Include in the output exactly the lines from the opening of the data through the line containing "0.125, (64, 64))", and nothing more.

Data items:
________________________________________

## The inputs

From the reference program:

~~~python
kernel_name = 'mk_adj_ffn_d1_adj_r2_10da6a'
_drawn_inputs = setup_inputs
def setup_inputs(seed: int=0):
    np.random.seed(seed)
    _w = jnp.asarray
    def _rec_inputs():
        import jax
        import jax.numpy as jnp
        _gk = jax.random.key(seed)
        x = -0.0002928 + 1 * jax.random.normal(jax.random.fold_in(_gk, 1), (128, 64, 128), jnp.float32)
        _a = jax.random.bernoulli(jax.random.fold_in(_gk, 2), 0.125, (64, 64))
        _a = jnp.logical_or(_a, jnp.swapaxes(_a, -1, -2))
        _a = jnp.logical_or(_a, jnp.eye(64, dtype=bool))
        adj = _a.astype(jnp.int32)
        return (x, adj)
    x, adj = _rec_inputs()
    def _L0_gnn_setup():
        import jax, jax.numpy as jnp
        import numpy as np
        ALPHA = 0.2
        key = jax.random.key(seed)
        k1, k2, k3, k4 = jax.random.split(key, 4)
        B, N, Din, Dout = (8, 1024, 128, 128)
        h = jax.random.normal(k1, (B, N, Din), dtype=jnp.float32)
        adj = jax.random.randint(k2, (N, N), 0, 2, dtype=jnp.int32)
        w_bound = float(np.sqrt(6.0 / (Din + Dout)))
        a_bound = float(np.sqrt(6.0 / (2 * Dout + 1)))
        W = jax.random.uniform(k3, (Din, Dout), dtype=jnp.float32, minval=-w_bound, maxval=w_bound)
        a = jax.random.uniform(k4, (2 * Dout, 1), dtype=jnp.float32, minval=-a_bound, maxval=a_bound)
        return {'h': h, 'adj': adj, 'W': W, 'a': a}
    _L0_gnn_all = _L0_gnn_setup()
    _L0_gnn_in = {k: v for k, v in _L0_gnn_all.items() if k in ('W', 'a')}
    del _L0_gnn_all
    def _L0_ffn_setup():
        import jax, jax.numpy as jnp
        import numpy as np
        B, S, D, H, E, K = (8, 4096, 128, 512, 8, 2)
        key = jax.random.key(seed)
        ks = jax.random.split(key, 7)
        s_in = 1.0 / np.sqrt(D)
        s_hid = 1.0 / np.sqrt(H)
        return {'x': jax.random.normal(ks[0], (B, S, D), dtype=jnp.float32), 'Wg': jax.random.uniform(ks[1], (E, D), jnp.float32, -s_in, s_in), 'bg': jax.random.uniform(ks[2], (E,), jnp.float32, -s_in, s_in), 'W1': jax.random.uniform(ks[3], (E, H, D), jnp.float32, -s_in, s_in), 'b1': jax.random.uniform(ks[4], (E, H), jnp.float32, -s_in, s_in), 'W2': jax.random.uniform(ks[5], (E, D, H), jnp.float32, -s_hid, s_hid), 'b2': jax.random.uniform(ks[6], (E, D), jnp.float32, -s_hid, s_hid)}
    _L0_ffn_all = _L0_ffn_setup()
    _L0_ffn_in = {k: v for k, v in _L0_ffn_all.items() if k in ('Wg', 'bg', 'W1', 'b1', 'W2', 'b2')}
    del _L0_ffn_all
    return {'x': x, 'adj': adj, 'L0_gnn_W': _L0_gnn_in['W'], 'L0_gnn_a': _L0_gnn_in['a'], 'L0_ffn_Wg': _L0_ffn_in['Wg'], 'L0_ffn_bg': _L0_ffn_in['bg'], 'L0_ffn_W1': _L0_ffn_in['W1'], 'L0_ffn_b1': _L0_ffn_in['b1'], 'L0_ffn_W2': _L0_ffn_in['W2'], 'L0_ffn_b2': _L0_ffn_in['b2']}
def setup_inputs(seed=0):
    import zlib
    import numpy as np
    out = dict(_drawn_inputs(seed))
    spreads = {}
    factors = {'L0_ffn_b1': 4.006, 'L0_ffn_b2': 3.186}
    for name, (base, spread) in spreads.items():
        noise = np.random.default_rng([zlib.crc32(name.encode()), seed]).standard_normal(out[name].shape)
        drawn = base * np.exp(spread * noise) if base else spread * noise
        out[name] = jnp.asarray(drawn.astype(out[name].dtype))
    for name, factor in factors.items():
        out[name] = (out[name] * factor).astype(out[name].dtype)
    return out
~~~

________________________________________

Answer for this exercise>
## The inputs

From the reference program:

~~~python
kernel_name = 'mk_adj_ffn_d1_adj_r2_10da6a'
_drawn_inputs = setup_inputs
def setup_inputs(seed: int=0):
    np.random.seed(seed)
    _w = jnp.asarray
    def _rec_inputs():
        import jax
        import jax.numpy as jnp
        _gk = jax.random.key(seed)
        x = -0.0002928 + 1 * jax.random.normal(jax.random.fold_in(_gk, 1), (128, 64, 128), jnp.float32)
        _a = jax.random.bernoulli(jax.random.fold_in(_gk, 2), 0.125, (64, 64))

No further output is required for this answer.